Can we roll back this 429 change? I know I only use it once a year or so, but I really need these reports.

… we could simply let the server act as a proxy? So, we just wrap the same request that would be made clientside with our User-Agent and send it from WMCS instead of the client.

That seemed to work great as a quick fix. Things are significantly slower: Before, we could query for ~10K pages in under a minute, now the same set of pages took roughly 20 minutes to process… but hey, it at least finished!

I will deploy this solution today, and continue to work on improving performance. Massviews could do the querying server-side en masse, instead of piecemeal for each page. That would speed things up just from avoiding the round-trip to the server for each request. This would however mean we loose the "progress bar", since the client won't be informed as each individual page is processed. That might be a deal-breaker from the UI perspective, but maybe there's a way to do both! Say, a polling endpoint to see how far along the server is, or even a data steam with client using the Streams API. That would be quite nice as the post-processing could go ahead and start on the client, too.

One a thing a time :) I will get Massviews back to a working state – however slow – sometime in the next 12 hours. The repo unfortunately is quite out of date so I might need to rebuild a new VM with updated PHP and what not.

And heck, for Massviews specifically, maybe it's not too much to ask for users to login? Then we can make authenticated requests clientside.

That would be the preferred solution, yes. It would fall into the same category as other high volume power-user tools (like e.g. GlobalWatchlist).

we could simply let the server act as a proxy? So, we just wrap the same request that would be made clientside with our User-Agent and send it from WMCS instead of the client.

That works until some scraper discovers that proxy and starts using it for their own purposes.

Thanks so much for the help!

And heck, for Massviews specifically, maybe it's not too much to ask for users to login? Then we can make authenticated requests clientside.

That would be the preferred solution, yes. It would fall into the same category as other high volume power-user tools (like e.g. GlobalWatchlist).

I'll look into this as a follow-up, and this solution can also be applied to all of the other mass-querying tools in the suite, like Langviews, Userviews, etc. There's a larger rewrite of sorts that should happen as part of this, so it will take me a bit to get it production-ready.
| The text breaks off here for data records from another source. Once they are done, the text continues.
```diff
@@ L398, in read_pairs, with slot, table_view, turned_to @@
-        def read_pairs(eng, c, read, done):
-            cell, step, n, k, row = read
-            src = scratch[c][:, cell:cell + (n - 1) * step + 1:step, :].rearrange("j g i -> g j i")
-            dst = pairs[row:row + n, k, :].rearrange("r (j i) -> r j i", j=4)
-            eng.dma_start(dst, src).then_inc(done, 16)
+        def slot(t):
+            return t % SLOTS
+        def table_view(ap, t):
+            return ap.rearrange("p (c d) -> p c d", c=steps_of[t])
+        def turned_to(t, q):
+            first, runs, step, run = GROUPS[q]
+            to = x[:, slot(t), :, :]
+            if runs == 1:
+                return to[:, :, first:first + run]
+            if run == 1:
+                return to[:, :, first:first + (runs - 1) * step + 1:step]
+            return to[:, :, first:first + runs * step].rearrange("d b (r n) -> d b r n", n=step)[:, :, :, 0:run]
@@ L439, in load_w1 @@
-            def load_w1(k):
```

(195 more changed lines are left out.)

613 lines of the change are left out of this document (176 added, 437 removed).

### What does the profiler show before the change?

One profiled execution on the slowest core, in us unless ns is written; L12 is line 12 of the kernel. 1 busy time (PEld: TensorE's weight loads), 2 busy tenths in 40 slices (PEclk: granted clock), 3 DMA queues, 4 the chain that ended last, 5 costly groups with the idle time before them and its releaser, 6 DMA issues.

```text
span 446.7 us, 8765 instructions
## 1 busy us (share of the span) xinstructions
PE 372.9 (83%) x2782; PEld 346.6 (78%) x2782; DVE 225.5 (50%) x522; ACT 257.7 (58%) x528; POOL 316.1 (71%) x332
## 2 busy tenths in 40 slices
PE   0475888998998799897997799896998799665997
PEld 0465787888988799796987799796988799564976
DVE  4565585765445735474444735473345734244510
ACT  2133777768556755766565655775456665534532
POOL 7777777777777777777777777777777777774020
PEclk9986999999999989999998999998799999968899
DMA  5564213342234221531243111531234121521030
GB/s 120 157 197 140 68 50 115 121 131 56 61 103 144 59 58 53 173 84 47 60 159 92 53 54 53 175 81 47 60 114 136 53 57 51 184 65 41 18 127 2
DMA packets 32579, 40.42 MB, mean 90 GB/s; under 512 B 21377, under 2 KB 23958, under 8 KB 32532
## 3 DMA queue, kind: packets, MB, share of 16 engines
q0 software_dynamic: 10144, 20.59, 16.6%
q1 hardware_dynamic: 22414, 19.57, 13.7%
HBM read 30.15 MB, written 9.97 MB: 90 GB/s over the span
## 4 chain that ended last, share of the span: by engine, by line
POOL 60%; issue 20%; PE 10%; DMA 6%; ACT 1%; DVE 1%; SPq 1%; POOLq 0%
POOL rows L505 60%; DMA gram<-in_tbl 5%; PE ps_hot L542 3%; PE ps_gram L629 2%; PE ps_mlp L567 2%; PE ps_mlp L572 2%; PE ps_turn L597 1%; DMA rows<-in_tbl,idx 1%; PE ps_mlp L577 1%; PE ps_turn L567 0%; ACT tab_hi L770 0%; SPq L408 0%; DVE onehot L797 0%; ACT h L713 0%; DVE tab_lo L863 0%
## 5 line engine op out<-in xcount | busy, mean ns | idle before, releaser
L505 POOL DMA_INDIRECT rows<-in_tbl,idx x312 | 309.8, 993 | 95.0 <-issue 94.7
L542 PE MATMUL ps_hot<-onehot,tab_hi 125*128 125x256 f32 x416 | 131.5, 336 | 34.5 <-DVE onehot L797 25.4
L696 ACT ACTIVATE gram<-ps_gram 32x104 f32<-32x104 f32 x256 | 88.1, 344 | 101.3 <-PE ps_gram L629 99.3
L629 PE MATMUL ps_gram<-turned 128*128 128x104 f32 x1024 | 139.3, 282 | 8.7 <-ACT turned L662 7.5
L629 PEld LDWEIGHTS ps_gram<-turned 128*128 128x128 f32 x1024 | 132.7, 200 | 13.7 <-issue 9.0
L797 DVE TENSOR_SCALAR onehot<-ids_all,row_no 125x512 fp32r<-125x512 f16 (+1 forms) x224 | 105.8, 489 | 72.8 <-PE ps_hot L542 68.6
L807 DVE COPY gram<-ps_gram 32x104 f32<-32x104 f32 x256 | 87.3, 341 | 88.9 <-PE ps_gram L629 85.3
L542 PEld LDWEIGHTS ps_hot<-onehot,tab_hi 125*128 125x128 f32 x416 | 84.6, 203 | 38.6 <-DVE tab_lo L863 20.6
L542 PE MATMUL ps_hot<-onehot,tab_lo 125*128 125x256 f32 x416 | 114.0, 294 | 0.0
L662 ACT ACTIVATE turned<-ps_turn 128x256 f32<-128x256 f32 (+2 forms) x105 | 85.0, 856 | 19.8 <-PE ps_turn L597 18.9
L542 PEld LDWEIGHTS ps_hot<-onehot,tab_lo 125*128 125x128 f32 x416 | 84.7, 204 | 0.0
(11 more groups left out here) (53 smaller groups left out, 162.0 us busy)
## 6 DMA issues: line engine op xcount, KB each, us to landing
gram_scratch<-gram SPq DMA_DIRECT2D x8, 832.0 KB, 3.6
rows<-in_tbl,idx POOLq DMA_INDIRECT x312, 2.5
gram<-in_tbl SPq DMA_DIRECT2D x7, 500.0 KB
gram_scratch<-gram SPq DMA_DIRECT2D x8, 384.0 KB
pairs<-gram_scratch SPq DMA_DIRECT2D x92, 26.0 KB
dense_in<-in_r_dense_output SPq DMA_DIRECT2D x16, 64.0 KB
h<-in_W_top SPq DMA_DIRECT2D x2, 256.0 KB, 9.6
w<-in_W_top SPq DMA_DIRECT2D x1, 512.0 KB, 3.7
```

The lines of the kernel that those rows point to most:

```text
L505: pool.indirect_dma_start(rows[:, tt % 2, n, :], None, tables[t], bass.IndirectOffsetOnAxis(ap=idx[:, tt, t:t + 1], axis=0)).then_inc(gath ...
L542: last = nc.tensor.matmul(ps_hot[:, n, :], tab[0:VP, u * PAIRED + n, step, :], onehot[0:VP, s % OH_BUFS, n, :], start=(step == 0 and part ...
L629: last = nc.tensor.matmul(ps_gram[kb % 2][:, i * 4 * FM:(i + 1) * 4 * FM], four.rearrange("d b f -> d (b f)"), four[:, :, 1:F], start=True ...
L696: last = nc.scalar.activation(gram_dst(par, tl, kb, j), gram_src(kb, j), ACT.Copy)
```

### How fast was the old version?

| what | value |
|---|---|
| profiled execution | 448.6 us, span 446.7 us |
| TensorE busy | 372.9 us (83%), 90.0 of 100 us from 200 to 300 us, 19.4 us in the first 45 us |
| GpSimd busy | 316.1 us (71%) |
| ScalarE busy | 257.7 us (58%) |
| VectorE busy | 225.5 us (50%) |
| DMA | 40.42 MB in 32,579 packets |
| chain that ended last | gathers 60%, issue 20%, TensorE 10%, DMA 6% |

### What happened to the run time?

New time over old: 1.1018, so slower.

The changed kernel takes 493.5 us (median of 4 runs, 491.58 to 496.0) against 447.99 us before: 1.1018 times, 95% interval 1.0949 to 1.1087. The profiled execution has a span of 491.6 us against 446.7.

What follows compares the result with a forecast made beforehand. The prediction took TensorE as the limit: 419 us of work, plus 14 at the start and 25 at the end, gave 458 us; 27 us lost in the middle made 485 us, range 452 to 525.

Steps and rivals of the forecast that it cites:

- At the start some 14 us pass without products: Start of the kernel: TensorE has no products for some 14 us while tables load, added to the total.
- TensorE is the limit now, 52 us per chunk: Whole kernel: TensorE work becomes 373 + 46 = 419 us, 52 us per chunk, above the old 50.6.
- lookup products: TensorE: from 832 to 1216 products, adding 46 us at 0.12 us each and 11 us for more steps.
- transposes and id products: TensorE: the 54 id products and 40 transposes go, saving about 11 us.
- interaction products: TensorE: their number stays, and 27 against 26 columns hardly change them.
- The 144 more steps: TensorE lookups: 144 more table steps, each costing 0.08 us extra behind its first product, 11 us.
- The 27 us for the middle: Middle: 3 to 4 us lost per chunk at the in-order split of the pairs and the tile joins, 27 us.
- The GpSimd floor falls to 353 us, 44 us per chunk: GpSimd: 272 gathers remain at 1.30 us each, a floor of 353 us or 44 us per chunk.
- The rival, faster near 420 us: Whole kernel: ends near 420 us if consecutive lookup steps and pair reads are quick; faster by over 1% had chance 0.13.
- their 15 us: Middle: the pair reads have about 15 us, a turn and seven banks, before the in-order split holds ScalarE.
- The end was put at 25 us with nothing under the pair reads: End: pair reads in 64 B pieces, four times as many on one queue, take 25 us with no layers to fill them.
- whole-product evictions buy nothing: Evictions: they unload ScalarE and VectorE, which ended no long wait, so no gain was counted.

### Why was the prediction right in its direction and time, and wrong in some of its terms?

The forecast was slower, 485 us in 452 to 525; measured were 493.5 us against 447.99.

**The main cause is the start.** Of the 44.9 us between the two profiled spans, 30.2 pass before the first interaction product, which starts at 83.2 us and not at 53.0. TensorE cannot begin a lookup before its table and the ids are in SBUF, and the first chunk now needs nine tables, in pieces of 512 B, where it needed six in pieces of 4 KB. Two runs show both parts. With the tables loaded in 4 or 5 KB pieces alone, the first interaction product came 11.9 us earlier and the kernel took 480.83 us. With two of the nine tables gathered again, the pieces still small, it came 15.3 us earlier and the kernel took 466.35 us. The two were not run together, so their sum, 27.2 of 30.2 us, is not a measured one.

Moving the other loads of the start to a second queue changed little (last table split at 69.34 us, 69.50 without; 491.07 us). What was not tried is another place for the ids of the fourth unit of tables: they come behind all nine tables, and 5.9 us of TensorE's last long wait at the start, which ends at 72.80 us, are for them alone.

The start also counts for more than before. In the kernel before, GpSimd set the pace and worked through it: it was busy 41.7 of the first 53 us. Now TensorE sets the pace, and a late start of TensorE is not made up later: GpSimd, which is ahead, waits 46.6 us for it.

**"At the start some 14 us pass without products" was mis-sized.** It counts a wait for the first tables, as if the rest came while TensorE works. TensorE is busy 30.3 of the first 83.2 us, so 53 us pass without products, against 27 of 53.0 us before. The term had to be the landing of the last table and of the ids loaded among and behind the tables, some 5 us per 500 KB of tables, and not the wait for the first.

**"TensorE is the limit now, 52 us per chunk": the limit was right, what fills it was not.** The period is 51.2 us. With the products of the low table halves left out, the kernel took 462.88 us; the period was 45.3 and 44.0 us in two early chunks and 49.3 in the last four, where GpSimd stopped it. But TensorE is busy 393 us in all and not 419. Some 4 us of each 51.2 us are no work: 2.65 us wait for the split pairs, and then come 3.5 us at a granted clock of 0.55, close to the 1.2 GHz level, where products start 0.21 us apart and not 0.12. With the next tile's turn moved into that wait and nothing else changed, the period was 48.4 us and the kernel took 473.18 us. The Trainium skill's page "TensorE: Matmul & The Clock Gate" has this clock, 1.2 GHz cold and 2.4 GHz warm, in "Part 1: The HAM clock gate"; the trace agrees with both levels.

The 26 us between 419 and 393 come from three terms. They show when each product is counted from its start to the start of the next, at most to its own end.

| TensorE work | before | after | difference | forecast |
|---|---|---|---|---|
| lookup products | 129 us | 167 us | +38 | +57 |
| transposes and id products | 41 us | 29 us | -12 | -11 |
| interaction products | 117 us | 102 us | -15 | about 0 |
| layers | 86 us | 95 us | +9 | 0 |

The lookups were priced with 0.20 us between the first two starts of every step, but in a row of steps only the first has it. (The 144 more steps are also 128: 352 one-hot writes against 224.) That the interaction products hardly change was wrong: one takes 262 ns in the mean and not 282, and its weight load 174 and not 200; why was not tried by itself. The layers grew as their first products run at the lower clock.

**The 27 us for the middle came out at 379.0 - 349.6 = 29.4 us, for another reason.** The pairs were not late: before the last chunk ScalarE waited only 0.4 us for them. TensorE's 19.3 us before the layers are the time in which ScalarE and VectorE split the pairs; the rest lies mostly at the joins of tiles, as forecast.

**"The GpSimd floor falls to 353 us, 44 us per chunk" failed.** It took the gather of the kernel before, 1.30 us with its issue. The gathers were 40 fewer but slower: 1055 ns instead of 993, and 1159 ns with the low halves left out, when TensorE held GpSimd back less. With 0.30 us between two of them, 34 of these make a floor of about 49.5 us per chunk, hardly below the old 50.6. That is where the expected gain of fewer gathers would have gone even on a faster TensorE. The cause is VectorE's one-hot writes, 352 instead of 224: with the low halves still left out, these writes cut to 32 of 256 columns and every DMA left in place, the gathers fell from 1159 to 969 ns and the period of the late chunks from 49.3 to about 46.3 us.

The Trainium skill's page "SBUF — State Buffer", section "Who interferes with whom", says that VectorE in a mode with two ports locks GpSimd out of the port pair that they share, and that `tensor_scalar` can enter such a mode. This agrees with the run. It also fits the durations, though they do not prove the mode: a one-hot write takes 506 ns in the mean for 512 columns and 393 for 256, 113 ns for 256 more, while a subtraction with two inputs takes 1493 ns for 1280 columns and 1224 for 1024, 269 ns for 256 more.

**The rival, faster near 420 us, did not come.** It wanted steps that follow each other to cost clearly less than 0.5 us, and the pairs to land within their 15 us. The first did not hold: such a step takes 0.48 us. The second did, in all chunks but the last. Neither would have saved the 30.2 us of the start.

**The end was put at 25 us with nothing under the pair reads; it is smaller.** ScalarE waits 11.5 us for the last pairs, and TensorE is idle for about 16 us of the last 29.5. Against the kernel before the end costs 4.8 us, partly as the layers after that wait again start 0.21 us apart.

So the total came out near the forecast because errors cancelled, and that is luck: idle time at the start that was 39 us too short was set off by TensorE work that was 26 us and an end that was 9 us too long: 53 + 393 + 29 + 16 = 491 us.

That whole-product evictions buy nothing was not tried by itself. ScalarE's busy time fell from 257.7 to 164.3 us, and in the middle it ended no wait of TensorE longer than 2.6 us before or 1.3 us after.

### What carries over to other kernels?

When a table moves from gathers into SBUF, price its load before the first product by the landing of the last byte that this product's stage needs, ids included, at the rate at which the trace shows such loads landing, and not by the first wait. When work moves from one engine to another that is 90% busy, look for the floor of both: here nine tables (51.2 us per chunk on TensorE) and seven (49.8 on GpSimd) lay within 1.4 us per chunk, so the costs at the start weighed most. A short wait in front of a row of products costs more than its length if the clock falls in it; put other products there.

we could simply let the server act as a proxy? So, we just wrap the same request that would be made clientside with our User-Agent and send it from WMCS instead of the client.

That works until some scraper discovers that proxy and starts using it for their own purposes.

Indeed. For now I will some rudimentary security measures to ensure we only process requests from the production tool.

MusikAnimal claimed this task.

For most users, things should be back to normal now. I've done as explained above and am using a cheap WMCS-hosted proxy for making the requests (with some security measures to ensure it isn't used outside the Pageviews tool).

Massviews is much slower, which I think will be vastly improved if we take the PHP proxy out of the equation. So I will be adding OAuth next, and then I think we can make signed requests clientside. I have filed T420295: Require login for mass-querying tools like Massviews for that.

Closing this as resolved!

This comment was removed by Hawkeye7.